Ethnic minority representatives warned at a Wednesday’s seminar on national minorities and the media in Croatia of more widespread and brutal hate speech in the country, as well as reduction in content for ethnic minorities on national television.
Hate speech and inappropriate language we are increasingly exposed to do not only threaten the national minorities’ sense of security, but also ruin the image of Croatia as a democratic society, said Branko Socanac, assistant head of the government’s office on human rights and rights of national minorities.
He added that Croatia had an enviable normative standard of protection of national minorities’ rights, but that they face problems in everyday implementation of that standard.

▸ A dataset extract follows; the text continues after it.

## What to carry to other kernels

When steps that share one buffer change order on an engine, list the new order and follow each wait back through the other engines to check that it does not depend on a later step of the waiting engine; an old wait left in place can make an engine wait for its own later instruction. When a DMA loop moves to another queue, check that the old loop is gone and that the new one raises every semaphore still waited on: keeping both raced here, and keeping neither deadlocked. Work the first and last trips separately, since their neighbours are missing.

The national broadcaster, HTV’s, programme for national minorities is getting sparser and weaker, Chairman of the National Minorities Council Aleksandar Tolnauer said.
According to data from HTV, only 60 and a half hours of programme intended for national minorities aired in all four channels last year.
“We are not asking anyone to create a programme out of something that is not there, because members of national minorities should give cause for reports, but the problem is in the political representation of national minorities, which is, to put it mildly, disastrous,” Tolnauer said.
Tolnauer criticised HTV for its tendency to reduce the issues of national minorities to customs and culture, when its task should be to assist their integration into society with all their problems.
Croatia, as well as other parts of Europe, is experiencing a dramatic clash of populism with the political mainstream, more and more visible in the media, and resulting in hate speech becoming more common, said the representative of the Hungarian national minority in Croatia, Robert Jankovics.